60 Things For Your Characters To Do When They Talk Or Think

60 Things For Your Characters To Do When They Talk Or Think


When you do this, you show who the character is by the things they choose to do or have to do. You also have to think about their body language, because the way a character does something says as much as the words they are speaking as they do it. [Read Cheat Sheets for Writing Body Language]

Try to avoid the act of scrolling through cell phones. Even if many people do this, it is passive and does not allow for movement, thought, and changes in body language.

Choose activities that fit naturally into your characters’ lifestyles.
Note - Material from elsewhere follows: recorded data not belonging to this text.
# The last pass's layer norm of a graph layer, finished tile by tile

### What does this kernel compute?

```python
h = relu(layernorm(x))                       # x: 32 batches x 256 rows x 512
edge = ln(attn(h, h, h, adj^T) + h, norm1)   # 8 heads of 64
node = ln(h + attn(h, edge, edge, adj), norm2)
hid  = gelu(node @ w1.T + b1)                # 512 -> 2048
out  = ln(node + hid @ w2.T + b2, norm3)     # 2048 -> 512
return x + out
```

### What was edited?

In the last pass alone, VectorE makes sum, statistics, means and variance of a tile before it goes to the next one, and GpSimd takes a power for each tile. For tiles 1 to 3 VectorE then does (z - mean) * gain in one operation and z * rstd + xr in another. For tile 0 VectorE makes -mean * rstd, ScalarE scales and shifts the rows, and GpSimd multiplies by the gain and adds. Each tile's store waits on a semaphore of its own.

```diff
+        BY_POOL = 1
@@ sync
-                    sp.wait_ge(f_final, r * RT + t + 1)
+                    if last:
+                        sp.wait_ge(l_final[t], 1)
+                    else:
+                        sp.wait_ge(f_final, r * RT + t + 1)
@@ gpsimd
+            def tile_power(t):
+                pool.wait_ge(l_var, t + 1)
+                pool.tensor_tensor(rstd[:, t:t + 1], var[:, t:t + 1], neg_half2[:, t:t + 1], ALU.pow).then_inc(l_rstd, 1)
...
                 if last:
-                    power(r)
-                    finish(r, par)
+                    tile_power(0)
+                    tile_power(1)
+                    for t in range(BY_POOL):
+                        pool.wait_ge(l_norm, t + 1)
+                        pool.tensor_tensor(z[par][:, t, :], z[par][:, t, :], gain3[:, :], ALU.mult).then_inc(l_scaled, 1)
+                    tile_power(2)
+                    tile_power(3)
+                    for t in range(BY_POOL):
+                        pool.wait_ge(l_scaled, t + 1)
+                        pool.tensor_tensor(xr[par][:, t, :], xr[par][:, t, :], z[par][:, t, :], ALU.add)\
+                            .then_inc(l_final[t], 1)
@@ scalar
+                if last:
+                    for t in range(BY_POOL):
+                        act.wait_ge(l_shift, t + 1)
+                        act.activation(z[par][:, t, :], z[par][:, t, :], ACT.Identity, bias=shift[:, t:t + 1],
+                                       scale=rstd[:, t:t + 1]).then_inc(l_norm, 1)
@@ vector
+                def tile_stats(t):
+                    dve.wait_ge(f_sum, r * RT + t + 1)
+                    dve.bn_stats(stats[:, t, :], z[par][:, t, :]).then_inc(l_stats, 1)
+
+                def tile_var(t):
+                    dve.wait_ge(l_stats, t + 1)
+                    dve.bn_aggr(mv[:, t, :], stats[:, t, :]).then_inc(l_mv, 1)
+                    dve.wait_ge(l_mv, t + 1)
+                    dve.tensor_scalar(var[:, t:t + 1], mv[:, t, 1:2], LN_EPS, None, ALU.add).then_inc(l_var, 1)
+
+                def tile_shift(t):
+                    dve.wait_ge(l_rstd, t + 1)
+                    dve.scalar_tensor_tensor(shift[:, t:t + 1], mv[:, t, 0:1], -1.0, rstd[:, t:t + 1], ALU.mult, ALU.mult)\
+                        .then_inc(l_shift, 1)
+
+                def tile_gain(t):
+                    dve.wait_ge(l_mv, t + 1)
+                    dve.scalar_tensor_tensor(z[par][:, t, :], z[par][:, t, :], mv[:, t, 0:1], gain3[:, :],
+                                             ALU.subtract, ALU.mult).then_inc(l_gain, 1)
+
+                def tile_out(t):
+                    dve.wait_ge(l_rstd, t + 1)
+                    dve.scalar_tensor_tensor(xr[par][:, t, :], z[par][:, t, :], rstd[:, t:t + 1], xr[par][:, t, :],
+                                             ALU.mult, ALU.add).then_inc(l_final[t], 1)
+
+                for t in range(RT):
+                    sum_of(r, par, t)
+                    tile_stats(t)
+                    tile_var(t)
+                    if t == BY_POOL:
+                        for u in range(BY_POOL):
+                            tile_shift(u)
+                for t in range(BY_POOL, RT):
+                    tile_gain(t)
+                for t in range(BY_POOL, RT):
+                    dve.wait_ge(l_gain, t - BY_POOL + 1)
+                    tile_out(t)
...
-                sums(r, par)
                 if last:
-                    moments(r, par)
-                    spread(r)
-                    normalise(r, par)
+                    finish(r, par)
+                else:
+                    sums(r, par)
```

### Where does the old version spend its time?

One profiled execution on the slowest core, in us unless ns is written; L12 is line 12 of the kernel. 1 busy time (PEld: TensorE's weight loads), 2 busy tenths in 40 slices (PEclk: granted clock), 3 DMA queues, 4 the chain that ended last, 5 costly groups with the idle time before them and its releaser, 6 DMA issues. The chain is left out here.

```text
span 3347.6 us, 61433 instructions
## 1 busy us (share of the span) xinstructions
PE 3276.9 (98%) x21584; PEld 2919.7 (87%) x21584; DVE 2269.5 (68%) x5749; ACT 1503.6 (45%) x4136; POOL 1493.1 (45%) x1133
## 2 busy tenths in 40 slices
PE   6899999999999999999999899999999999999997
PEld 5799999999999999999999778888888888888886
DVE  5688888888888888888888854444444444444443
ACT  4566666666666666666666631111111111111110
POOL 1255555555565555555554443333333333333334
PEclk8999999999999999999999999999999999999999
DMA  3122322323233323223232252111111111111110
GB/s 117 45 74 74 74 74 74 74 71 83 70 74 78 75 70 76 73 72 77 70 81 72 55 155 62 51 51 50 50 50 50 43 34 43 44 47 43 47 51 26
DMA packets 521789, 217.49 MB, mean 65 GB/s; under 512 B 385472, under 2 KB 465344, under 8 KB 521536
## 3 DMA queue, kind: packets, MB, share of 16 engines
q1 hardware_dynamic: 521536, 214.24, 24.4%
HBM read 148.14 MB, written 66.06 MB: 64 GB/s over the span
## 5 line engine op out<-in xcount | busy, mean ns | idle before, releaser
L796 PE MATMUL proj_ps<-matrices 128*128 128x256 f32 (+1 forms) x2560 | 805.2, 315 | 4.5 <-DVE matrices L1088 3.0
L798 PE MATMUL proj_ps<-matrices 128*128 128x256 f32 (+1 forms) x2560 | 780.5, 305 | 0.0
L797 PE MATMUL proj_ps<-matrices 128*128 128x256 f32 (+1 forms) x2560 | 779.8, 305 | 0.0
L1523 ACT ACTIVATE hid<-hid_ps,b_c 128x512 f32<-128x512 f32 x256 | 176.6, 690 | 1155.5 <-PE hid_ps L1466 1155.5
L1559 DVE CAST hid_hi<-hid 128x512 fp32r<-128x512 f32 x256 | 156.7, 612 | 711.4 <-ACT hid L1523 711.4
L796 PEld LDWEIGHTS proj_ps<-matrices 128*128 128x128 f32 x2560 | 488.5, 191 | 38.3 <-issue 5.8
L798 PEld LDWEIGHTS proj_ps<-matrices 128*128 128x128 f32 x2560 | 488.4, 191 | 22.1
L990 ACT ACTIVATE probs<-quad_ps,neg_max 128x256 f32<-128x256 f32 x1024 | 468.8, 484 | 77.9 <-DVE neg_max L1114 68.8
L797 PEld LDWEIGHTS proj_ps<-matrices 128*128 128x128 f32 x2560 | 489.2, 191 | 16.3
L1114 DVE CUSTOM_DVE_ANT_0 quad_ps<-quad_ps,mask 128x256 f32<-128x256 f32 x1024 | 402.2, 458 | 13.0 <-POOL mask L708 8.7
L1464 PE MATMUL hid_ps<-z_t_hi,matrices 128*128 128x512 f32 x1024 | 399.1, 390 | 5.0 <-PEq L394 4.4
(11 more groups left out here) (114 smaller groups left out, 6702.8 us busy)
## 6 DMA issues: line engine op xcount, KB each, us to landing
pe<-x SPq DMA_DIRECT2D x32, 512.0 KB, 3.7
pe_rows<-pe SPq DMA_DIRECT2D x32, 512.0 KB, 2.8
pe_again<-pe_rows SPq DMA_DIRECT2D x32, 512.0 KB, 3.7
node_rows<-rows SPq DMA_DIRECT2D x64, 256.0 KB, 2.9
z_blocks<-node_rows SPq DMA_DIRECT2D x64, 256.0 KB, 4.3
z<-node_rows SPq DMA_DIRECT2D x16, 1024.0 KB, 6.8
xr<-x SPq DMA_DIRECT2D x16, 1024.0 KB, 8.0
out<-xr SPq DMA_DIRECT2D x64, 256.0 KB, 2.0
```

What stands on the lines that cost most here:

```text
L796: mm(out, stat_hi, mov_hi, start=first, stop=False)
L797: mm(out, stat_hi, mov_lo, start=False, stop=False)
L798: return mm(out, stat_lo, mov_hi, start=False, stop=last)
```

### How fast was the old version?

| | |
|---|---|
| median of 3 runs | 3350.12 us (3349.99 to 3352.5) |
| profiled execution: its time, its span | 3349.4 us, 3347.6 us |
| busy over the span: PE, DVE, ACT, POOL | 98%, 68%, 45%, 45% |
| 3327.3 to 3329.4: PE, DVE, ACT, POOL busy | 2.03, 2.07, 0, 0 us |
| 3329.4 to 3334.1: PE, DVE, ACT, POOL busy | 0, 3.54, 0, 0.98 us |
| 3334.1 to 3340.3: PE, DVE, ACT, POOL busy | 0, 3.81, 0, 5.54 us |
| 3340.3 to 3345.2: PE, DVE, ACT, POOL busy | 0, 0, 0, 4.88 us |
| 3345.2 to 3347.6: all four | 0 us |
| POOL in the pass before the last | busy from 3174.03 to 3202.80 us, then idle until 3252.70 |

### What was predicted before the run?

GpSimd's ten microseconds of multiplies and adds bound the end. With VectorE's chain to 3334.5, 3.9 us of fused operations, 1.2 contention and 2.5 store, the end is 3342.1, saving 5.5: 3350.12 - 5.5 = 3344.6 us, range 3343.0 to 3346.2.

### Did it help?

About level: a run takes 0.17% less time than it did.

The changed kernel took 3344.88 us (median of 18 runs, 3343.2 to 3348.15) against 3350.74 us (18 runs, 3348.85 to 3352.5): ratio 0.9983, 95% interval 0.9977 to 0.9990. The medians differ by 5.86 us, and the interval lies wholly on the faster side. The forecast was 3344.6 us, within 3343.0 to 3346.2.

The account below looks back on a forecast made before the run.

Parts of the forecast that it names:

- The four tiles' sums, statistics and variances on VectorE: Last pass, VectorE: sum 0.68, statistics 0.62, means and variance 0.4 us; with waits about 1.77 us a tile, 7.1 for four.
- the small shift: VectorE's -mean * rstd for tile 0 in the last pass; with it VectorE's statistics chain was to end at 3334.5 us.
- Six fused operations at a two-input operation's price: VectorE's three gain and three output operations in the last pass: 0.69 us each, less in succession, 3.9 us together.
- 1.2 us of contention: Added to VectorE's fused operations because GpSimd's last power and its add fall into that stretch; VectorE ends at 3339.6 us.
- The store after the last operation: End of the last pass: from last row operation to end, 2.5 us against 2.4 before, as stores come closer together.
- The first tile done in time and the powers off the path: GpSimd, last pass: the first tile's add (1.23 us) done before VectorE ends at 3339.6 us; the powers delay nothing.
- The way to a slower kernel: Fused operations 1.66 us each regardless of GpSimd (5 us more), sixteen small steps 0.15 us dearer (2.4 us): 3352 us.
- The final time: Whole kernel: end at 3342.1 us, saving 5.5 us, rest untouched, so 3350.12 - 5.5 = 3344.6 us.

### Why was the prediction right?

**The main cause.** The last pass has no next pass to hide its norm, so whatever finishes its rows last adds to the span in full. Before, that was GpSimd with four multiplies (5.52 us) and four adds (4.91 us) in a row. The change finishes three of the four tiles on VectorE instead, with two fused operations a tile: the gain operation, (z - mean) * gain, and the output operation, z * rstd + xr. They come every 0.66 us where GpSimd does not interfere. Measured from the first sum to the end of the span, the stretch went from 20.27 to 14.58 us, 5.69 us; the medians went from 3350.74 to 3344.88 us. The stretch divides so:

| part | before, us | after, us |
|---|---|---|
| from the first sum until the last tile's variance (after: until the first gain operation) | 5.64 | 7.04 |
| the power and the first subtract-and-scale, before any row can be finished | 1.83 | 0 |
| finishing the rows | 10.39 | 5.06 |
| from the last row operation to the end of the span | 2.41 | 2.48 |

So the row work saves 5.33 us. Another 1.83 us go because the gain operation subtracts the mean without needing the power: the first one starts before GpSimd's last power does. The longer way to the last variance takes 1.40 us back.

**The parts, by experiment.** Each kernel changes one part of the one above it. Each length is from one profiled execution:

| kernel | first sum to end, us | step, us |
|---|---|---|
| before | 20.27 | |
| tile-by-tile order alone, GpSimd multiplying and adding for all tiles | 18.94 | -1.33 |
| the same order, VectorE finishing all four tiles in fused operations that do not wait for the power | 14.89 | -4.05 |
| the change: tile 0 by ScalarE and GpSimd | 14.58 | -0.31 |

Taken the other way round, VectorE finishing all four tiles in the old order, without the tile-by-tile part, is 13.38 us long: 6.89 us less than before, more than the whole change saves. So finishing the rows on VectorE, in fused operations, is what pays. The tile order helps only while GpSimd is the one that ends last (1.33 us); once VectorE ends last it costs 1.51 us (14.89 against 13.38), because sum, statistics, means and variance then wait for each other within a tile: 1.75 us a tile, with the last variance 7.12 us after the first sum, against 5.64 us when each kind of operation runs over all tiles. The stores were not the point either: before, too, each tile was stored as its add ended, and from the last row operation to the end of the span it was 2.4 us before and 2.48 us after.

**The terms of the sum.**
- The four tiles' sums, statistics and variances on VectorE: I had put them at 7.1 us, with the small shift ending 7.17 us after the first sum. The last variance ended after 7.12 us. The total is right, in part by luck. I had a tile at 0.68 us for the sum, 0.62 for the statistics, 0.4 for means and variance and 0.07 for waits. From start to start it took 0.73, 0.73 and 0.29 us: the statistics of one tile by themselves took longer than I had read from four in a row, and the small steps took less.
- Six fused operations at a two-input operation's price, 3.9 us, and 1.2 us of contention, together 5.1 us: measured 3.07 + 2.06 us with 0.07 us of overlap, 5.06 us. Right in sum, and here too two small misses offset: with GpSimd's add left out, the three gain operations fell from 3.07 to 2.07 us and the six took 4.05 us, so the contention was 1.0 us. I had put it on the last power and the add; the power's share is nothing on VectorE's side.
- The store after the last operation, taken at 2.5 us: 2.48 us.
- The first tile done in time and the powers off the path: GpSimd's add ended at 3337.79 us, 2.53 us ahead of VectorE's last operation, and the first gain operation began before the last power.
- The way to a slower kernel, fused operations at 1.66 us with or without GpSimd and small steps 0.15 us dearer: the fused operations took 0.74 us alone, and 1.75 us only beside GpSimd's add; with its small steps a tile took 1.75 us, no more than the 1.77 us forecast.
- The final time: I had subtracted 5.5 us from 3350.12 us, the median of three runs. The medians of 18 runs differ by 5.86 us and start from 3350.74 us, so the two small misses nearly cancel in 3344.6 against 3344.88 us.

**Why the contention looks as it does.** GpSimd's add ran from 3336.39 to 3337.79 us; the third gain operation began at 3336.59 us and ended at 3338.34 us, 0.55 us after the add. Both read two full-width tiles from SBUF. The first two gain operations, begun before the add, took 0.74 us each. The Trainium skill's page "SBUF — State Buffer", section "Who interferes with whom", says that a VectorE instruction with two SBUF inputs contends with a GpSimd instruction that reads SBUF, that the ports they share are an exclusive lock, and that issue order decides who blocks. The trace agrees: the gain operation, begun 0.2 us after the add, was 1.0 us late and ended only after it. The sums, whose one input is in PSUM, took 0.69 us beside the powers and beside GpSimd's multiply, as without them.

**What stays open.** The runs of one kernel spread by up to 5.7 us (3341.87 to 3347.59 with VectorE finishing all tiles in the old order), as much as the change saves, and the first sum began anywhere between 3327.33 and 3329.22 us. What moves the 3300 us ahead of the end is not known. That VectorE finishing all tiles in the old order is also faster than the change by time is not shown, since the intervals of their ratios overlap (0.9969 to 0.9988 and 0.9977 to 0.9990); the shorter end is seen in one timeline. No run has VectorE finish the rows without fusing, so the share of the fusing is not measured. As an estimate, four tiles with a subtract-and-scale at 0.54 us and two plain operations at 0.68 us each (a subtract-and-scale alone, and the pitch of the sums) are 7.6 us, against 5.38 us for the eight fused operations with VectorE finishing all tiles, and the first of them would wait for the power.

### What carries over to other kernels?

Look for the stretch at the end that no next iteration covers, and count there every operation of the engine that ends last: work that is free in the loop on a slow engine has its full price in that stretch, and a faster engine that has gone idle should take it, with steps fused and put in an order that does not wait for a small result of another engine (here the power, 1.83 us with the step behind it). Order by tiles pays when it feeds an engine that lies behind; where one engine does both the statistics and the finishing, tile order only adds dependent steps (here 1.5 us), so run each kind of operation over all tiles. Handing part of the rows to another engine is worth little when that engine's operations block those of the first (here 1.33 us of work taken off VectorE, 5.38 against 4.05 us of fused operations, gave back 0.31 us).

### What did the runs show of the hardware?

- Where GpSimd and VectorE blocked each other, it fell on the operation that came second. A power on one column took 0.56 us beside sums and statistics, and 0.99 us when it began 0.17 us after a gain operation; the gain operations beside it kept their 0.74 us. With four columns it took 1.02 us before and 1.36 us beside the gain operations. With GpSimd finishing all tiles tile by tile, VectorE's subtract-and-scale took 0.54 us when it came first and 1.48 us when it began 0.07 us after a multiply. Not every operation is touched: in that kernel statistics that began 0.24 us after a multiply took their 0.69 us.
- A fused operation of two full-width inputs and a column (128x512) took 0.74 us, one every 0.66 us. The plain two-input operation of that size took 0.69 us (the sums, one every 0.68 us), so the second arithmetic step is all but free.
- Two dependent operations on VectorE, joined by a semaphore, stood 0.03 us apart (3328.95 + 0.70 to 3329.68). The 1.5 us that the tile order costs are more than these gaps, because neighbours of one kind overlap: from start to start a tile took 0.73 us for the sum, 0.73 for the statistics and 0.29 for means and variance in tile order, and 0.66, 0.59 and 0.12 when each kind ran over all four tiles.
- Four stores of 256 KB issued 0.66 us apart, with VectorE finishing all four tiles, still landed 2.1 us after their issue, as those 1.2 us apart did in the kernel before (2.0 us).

Do not force them to do things unless you mean to make them uncomfortable. [Read 5 Simple Ways To Describe Characters]

If you are stuck for ideas about what your characters can do when they are thinking about something important or while they are having a conversation, I’ve put together a list of suggestions:
  1. Colouring in a book.
  2. Shopping for groceries.
  3. Working on a car or a motorbike.
  4. Trying on clothes – at home or in a shop.
  5. Taking a dog for a walk.
  6. Playing a board game.
  7. Playing a game of cards.
  8. Giving a dog a bath.
  9. Cuddling a cat.
  10. Feeding pets.
  11. Walking through a museum or art gallery.
  12. Knitting, sewing, needlework.
  13. Having a bath.
  14. Taking a shower.
  15. Cleaning up after an accident – like a spilt glass of wine.
  16. Cleaning up after a deliberate act – smashing a photo frame, throwing a wine glass.
  17. Gardening – planting, weeding, cutting.
  18. Doing the dishes.
  19. Changing a baby’s nappy.
  20. Counting money.
  21. Wrapping presents.
  22. Buying a present for a friend or loved one.
  23. Preparing a meal.
  24. Baking.
  25. Setting a table.
  26. Looking for something.
  27. Browsing in a bookshop.
  28. Catching the bus or train.
  29. Decorating a room for a party.
  30. Packing a suitcase.
  31. Packing a box.
  32. Unpacking a suitcase.
  33. Unpacking a box.
  34. Sorting out old clothes.
  35. Sorting through old papers.
  36. Rearranging bookshelves.
  37. Sorting through photo albums.
  38. Ironing clothes.
  39. Getting your hair styled or coloured.
  40. Getting dressed or undressed.
  41. Putting on makeup or removing makeup.
  42. Dressing or undressing a child.
  43. Putting a child to sleep.
  44. Watching a child doing homework.
  45. Tending to a wound.
  46. Painting nails.
  47. Playing a sport.
  48. Going for a run.
  49. Hiking – alone or with somebody.
  50. Sharpening knives.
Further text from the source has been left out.